The very large spots can be see with the (fully protected) eye alone, and are called “naked eye” sunspots (see: Top 32 largest sunspots).

The Sun is not bright all over. Through a telescope it appears as a brighter centre and a slightly darker edge (or “limb” as solar observers call it). This gentle fading of light is called “limb darkening”, and is caused by looking at the outer regions of a sphere, where the light is attenuated somewhat.

Limb darkening helps us see another item: “faculae”. Faculae are the brighter hotter (by some 300 degrees K) patches of light that are seen on the photosphere mainly near to, or around, sunspots. Limb darkening makes them easier to see. In Latin faculae means ‘little torches “. Faculae often preceed sunspots and last well after sunspots have disappeared.

In specially made narrowband filters we can often see solar prominences, filaments, plages and solar flares. The image here is slightly more orange-looking due to digital processing and it would look more red through a H-alpha telescope. The aeroplane is optional!

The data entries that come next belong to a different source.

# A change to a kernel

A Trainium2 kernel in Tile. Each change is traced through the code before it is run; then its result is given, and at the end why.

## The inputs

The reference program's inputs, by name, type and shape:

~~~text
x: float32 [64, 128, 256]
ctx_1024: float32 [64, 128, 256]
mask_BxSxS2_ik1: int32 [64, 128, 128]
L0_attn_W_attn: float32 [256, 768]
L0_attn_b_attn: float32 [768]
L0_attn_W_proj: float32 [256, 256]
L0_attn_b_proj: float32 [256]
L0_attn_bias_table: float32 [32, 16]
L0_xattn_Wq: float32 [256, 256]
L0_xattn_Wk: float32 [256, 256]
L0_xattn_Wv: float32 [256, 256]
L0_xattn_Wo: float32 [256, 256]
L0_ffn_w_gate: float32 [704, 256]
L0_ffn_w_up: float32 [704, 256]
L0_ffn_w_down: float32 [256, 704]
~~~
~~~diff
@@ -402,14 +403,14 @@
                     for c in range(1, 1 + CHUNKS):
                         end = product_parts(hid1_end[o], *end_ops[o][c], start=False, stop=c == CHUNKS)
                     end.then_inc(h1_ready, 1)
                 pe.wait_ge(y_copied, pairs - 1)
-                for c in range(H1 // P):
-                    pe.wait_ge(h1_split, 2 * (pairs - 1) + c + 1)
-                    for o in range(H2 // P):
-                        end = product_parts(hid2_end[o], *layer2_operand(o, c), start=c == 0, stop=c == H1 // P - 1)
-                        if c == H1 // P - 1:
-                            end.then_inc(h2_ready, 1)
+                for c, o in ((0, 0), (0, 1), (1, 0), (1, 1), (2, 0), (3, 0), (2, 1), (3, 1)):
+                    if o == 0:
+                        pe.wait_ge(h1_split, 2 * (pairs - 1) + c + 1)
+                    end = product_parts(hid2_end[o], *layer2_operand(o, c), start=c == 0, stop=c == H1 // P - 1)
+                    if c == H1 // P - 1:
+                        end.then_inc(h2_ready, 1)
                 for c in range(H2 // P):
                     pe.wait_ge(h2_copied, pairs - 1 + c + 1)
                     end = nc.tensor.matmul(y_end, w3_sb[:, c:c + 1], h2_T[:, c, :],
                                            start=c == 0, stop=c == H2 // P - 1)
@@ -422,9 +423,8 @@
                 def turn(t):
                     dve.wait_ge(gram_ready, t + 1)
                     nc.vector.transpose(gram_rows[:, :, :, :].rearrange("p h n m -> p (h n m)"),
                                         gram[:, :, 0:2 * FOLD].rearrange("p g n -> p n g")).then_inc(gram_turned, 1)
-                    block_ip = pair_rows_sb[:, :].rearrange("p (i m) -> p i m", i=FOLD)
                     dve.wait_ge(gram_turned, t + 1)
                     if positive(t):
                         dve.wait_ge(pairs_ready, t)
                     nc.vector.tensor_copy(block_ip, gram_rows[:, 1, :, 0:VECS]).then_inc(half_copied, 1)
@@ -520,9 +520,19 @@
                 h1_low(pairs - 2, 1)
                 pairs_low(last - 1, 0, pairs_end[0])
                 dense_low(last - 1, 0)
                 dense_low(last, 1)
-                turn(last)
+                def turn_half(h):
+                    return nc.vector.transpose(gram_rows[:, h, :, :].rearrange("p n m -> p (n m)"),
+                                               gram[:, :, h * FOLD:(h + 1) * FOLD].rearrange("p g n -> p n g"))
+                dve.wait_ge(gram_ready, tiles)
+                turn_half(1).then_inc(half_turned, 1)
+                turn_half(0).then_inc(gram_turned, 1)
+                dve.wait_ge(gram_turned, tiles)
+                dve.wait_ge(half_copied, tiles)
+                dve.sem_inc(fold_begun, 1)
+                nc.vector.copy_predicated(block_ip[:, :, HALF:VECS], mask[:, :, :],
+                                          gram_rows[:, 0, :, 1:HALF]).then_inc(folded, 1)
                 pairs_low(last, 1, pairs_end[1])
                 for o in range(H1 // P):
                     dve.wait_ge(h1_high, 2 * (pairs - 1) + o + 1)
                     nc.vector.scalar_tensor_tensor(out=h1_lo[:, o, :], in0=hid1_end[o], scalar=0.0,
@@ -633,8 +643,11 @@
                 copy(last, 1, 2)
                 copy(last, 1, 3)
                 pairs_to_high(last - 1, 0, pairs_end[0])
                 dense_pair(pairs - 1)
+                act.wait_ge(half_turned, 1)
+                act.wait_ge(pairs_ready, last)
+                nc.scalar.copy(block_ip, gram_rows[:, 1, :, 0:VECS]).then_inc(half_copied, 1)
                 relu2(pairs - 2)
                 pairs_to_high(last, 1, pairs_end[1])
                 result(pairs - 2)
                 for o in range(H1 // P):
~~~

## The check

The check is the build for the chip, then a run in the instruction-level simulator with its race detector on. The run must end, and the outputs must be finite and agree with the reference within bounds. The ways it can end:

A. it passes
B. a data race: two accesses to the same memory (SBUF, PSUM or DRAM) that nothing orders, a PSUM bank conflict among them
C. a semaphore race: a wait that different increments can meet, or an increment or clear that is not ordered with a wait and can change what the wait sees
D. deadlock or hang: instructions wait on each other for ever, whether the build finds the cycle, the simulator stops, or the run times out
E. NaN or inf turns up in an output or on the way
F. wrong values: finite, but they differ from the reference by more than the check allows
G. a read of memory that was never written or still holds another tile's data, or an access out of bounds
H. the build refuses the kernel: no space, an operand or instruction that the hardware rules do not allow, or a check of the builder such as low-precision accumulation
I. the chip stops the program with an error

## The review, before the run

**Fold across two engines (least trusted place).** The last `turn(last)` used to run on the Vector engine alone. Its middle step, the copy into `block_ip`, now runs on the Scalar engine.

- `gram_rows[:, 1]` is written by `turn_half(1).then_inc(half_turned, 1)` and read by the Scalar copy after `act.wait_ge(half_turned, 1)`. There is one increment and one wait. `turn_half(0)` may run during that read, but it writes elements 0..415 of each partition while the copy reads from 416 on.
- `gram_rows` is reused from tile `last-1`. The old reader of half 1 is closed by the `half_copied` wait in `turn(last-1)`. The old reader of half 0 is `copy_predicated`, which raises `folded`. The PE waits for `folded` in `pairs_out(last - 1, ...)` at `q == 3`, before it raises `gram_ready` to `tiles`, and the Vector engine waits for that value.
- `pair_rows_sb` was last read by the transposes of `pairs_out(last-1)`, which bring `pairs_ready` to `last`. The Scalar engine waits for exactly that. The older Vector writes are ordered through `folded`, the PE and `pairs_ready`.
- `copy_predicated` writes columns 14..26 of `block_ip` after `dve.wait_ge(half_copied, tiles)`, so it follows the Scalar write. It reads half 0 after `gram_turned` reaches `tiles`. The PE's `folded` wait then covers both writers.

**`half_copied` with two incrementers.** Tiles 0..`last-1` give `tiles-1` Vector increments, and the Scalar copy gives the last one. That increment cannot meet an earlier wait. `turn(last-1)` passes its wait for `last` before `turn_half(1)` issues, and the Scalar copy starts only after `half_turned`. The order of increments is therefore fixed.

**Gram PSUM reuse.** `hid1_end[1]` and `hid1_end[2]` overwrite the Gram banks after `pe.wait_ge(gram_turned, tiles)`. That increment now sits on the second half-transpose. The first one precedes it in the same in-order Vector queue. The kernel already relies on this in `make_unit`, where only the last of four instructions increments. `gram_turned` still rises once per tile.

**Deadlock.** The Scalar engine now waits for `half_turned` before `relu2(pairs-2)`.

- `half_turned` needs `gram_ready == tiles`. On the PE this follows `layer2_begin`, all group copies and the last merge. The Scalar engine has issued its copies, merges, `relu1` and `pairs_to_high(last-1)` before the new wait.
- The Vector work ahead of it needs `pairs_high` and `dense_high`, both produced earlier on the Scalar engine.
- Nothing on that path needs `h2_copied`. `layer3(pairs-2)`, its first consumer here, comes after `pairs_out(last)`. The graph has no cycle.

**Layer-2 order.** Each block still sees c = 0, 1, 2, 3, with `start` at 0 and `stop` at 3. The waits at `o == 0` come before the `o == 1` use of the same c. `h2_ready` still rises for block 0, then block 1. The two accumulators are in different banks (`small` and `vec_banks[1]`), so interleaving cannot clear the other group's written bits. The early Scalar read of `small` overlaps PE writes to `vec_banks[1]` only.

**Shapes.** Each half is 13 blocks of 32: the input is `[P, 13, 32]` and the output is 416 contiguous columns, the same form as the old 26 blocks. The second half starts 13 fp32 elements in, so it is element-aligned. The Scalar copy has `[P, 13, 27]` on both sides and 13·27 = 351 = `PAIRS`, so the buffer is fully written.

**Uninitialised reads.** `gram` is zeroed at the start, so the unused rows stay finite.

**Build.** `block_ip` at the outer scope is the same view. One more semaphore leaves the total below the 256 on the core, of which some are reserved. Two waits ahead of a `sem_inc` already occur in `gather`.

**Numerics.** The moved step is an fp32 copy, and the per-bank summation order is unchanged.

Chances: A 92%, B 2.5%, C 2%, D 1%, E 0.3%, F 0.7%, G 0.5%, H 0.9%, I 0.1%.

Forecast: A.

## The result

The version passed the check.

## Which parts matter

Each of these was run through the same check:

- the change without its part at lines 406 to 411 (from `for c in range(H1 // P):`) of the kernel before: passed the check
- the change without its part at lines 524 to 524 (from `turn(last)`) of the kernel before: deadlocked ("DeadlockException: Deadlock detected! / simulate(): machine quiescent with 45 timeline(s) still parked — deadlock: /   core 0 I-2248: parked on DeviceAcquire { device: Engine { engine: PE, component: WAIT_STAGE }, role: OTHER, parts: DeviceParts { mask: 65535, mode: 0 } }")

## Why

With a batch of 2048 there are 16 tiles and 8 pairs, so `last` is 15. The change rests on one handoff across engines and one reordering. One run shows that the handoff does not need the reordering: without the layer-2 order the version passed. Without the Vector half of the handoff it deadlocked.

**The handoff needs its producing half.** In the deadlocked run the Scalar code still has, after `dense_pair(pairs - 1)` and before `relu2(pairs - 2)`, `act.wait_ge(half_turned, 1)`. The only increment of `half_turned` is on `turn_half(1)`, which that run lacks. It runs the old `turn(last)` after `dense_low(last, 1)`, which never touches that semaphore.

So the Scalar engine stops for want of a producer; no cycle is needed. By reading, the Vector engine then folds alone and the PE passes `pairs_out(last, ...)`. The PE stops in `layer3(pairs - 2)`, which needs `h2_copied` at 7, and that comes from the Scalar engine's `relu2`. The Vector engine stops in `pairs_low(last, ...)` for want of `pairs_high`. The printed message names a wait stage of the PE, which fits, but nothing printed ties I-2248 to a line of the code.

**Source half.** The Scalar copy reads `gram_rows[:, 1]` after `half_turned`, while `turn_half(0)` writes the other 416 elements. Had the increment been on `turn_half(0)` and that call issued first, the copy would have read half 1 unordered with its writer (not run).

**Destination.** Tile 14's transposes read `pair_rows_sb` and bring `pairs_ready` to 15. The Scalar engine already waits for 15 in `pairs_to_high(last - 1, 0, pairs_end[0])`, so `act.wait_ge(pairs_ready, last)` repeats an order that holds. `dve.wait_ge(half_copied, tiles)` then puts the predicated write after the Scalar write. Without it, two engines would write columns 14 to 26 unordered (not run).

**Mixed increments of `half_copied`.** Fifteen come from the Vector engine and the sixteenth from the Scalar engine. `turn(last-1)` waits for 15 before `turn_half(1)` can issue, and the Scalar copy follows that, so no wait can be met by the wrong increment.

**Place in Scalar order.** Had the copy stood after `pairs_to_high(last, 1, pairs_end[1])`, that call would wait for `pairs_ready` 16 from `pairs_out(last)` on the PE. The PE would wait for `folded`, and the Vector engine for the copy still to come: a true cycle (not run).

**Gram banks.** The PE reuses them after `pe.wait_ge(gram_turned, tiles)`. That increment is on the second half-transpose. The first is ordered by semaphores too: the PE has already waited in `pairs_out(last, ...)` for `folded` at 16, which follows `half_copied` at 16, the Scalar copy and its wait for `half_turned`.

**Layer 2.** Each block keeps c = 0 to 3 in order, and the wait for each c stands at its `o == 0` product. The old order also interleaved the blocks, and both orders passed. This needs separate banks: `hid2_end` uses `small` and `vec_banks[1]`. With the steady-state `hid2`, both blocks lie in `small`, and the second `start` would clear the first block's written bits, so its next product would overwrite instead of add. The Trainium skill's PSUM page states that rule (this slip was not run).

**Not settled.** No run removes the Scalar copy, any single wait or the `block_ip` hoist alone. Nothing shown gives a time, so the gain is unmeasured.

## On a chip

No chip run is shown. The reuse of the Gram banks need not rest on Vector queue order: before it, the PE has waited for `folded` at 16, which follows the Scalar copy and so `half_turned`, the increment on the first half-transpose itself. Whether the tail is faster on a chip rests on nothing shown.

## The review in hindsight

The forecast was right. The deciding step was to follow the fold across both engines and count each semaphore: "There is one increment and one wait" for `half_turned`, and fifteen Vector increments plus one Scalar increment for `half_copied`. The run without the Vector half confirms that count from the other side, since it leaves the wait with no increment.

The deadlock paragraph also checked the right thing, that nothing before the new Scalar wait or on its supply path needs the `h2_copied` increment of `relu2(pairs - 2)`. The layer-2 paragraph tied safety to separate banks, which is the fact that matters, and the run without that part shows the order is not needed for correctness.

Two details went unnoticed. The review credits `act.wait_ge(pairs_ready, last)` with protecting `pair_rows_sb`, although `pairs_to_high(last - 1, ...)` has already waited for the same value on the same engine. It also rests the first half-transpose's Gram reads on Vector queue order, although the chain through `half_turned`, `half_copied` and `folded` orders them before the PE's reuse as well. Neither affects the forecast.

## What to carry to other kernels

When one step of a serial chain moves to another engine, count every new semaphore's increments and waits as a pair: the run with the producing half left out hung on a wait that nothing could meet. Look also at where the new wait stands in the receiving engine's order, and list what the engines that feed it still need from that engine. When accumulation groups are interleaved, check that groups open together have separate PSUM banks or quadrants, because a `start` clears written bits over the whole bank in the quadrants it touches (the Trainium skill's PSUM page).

The chromosphere is lower layer of the solar atmosphere. Surprisingly, at around 10,000 degrees K, the chromosphere is hotter than the photosphere. It here here that we find the prominences. These are large clouds of slighly cooler gas held aloft and shaped by the strong lines of magnetic force that rise up from below. Some are quiet (or “quiescent”) but others are highly active (eruptive), changing shape as you watch them reaching great heights above the solar limb. When a prominence is seen on the solar disk it is then called a “filament” and appears dark by contrast against the brighter solar disk.

Plages are the bright areas usually seen around sunspots in H-alpha and are associated with the solar chromosphere.  The word “plage” is taken from the French language for “beach”.

Solar flares are highly eruptive events producing short bright bursts of energy, including light. They can lead to Coronal Mass Ejections (CMEs) that can affect the Earth producing aurorae.

H-alpha Sun
Image of H-alpha Sun being crossed by a jet on 2014 Sept 7 taken by Julia Wilkinson

We cannot see the solar Corona, the outer atmosphere of the Sun, as the daylight sky is far too bright and obscures it. Only during a total solar eclipse can we view the beautiful Corona. On these special occasions, when the Moon covers exactly the disk of the Sun, are the long and short delicate white streamers of the Corona visible extending away from the fully eclipsed Sun.

The outer regions of the solar “atmosphere” is the Heliosphere. Much of the Solar System is in the Heliosphere iincluding the Earth.  It is only when we travel far enough away from the Sun that we finally reach the Heliopause. At this boundary the Sun’s influence comes to an end and intersteller space begins.